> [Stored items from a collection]
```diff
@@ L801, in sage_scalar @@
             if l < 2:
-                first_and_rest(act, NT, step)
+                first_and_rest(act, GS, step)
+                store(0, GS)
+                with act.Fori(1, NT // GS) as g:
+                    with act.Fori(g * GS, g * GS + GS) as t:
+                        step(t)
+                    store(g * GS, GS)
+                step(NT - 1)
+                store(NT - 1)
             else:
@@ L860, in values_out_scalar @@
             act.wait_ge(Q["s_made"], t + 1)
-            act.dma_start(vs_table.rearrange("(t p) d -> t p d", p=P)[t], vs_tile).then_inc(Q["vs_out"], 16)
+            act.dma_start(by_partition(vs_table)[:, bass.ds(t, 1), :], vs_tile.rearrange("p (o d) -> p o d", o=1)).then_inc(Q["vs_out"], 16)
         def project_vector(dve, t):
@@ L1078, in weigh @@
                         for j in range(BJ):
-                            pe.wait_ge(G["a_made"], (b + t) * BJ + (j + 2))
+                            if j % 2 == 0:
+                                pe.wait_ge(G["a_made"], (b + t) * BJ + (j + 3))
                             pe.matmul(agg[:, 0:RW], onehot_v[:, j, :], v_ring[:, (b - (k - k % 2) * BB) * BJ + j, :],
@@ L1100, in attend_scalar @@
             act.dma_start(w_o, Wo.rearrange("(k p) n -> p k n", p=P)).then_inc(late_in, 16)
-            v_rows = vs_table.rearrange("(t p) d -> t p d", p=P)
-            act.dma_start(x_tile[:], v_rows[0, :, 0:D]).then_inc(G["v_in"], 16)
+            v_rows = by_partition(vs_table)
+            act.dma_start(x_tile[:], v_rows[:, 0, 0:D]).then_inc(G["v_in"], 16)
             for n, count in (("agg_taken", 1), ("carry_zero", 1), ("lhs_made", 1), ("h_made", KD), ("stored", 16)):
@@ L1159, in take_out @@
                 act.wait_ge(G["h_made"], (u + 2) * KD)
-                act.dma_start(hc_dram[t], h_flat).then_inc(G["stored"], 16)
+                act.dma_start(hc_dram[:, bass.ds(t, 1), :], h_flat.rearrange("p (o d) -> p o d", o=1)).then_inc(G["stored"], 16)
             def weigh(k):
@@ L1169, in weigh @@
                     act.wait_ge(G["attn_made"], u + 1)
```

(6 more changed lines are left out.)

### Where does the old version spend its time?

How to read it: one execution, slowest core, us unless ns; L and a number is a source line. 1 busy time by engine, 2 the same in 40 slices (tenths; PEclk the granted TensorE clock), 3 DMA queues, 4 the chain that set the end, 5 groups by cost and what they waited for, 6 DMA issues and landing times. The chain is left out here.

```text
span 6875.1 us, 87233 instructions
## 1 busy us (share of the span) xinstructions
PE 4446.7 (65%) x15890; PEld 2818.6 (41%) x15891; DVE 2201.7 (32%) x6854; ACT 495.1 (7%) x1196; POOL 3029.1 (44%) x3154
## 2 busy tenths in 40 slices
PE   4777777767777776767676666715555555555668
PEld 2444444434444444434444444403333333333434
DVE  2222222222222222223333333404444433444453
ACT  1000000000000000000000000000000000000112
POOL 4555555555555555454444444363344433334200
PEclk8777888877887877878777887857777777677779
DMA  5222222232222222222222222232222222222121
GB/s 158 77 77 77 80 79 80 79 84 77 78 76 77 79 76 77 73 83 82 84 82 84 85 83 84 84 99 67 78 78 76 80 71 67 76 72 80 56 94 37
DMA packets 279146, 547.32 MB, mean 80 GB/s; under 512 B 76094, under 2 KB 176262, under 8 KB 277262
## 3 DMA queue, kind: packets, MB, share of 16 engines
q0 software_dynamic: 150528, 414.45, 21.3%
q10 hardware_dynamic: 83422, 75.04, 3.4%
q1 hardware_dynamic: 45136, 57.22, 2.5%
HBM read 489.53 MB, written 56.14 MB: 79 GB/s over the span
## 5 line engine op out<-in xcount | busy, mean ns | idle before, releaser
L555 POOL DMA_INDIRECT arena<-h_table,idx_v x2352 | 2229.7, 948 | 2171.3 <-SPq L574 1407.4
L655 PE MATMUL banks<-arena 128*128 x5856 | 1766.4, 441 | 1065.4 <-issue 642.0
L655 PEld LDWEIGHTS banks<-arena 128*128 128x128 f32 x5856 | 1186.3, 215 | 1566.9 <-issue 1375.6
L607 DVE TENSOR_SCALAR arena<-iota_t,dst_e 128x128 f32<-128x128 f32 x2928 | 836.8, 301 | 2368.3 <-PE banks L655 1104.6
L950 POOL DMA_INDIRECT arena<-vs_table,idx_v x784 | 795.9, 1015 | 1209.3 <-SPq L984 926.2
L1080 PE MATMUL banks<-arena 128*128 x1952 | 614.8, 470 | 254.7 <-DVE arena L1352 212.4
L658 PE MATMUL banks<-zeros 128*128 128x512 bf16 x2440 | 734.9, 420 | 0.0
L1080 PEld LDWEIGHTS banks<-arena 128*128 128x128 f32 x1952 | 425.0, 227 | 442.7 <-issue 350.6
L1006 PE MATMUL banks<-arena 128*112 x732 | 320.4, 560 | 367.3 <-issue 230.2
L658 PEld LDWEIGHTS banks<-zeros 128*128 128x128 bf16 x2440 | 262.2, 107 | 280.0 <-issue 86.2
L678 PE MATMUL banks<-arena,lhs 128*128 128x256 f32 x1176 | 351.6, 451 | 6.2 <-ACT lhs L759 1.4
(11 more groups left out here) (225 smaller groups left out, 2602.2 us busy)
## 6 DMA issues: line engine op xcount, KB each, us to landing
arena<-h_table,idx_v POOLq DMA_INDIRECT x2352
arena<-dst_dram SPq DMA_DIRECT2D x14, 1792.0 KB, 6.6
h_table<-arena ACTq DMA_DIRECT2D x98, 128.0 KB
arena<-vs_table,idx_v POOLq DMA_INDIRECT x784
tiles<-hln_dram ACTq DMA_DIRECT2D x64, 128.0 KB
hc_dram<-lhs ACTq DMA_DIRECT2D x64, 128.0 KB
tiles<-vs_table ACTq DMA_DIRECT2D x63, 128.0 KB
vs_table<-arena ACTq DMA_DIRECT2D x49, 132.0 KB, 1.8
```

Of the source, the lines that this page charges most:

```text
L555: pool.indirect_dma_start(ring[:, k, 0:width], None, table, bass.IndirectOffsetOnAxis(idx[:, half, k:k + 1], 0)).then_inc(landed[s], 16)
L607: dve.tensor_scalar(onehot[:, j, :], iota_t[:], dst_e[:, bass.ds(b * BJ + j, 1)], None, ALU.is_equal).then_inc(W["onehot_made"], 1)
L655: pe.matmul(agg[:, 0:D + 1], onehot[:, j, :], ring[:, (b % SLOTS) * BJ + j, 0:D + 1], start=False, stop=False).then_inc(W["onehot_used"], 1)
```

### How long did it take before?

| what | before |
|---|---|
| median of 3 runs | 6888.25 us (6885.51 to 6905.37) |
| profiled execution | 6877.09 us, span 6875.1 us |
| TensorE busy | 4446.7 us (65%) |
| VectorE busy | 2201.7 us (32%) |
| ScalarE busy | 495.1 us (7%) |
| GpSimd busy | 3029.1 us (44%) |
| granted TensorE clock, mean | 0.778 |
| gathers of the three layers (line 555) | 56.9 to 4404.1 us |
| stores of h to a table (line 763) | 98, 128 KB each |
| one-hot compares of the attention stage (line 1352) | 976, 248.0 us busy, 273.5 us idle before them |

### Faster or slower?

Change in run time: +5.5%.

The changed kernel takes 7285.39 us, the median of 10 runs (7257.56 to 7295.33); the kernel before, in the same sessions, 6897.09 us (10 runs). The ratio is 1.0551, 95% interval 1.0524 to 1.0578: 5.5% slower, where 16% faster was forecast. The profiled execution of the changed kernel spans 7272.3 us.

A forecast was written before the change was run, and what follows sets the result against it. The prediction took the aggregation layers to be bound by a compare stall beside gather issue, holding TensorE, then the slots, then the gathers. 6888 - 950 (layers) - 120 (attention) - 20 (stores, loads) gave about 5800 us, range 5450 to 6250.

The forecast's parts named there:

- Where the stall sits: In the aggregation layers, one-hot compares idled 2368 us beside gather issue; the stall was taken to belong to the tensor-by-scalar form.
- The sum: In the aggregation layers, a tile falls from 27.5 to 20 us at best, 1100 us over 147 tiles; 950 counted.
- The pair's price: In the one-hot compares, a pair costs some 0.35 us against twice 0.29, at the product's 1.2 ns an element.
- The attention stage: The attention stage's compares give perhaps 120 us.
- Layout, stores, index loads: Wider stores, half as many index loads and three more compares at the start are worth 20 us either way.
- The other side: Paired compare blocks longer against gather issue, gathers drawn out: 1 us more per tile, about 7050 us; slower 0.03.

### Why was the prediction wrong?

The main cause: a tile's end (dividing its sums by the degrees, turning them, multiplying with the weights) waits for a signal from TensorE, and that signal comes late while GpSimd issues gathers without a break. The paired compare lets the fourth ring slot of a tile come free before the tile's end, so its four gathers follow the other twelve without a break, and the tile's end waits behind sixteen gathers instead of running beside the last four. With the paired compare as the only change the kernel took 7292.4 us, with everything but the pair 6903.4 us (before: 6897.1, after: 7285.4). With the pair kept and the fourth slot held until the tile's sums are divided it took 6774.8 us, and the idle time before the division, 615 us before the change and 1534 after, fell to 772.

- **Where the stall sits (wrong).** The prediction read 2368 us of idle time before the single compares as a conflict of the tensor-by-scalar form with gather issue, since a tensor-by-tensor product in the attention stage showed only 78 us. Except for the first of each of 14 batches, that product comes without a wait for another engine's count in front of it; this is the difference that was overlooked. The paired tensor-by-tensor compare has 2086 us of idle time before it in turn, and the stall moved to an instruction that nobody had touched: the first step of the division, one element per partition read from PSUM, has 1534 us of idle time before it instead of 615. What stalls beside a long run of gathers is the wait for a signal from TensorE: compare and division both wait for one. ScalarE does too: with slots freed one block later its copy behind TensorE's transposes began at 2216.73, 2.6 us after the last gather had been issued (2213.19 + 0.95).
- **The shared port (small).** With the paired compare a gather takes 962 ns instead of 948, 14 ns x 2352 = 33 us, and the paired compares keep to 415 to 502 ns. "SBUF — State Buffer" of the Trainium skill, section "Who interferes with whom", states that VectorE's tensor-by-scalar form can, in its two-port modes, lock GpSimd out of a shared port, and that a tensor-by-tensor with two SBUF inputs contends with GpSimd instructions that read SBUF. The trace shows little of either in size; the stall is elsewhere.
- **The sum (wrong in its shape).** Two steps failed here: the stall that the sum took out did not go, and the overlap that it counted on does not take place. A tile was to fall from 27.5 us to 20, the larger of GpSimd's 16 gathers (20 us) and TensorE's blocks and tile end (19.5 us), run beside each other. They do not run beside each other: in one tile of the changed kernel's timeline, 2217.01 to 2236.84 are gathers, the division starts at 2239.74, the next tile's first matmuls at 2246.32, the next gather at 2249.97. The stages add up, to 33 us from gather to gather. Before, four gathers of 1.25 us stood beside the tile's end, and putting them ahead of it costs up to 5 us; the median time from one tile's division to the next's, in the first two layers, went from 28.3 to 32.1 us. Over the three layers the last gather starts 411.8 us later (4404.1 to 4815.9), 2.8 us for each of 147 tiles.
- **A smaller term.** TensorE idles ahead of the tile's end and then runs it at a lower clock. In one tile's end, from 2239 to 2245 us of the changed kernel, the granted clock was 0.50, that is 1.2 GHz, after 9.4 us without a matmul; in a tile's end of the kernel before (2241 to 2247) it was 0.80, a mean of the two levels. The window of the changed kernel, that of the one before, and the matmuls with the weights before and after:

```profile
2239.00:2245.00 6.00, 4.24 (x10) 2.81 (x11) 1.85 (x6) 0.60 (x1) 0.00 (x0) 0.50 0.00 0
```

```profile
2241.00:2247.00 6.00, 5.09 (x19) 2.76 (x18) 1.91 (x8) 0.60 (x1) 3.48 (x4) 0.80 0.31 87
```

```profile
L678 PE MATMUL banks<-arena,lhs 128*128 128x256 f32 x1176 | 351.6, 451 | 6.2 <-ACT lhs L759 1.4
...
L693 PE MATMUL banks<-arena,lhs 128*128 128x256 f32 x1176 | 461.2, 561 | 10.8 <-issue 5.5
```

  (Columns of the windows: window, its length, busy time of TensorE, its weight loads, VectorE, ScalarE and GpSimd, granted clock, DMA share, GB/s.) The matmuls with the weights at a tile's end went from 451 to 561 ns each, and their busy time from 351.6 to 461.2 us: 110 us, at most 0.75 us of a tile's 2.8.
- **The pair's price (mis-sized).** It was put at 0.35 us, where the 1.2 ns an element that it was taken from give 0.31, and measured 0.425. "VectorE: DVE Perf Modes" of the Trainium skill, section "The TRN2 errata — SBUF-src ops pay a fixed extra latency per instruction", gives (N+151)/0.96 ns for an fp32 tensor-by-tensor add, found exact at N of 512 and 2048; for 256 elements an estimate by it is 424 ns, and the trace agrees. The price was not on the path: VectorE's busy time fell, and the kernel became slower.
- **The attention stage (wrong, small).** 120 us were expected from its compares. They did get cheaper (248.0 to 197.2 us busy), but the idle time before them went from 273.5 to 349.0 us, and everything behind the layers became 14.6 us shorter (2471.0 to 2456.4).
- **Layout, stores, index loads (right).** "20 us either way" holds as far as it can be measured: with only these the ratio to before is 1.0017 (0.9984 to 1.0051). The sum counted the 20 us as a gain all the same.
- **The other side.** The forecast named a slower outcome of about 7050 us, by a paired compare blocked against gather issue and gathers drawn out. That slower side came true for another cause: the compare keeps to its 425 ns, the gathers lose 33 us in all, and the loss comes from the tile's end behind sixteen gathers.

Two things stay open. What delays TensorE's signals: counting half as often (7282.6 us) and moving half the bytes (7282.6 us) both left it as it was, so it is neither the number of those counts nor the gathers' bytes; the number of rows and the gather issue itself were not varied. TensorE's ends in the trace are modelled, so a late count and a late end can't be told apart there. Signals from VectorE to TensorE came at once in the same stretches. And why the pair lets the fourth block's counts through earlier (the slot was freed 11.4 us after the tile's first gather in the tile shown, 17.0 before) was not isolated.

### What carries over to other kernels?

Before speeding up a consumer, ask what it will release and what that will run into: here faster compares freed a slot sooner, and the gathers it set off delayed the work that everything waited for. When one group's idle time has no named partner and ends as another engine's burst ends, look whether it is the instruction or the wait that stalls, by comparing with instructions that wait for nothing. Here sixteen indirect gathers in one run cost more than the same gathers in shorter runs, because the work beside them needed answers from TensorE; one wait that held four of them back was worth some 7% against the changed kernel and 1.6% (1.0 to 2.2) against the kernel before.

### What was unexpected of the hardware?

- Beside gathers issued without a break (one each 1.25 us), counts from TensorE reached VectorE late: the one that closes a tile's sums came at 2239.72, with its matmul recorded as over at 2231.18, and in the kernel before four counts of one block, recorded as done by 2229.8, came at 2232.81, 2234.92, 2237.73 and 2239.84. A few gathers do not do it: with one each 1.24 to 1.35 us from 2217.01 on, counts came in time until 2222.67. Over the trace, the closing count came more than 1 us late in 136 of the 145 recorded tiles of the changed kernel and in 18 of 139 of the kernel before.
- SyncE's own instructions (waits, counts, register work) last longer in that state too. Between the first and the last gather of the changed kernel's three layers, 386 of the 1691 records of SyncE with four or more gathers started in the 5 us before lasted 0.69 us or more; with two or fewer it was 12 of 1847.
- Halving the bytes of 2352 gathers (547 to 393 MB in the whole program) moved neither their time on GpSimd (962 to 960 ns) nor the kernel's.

> [Activity]
Whenever a line in the records above contains the string "some", copy that line.

> [Exercise result]
- The pair's price: In the one-hot compares, a pair costs some 0.35 us against twice 0.29, at the product's 1.2 ns an element.
Before speeding up a consumer, ask what it will release and what that will run into: here faster compares freed a slot sooner, and the gathers it set off delayed the work that everything waited for. When one group's idle time has no named partner and ends as another engine's burst ends, look whether it is the instruction or the wait that stalls, by comparing with instructions that wait for nothing. Here sixteen indirect gathers in one run cost more than the same gathers in shorter runs, because the work beside them needed answers from TensorE; one wait that held four of them back was worth some 7% against the changed kernel and 1.6% (1.0 to 2.2) against the kernel before.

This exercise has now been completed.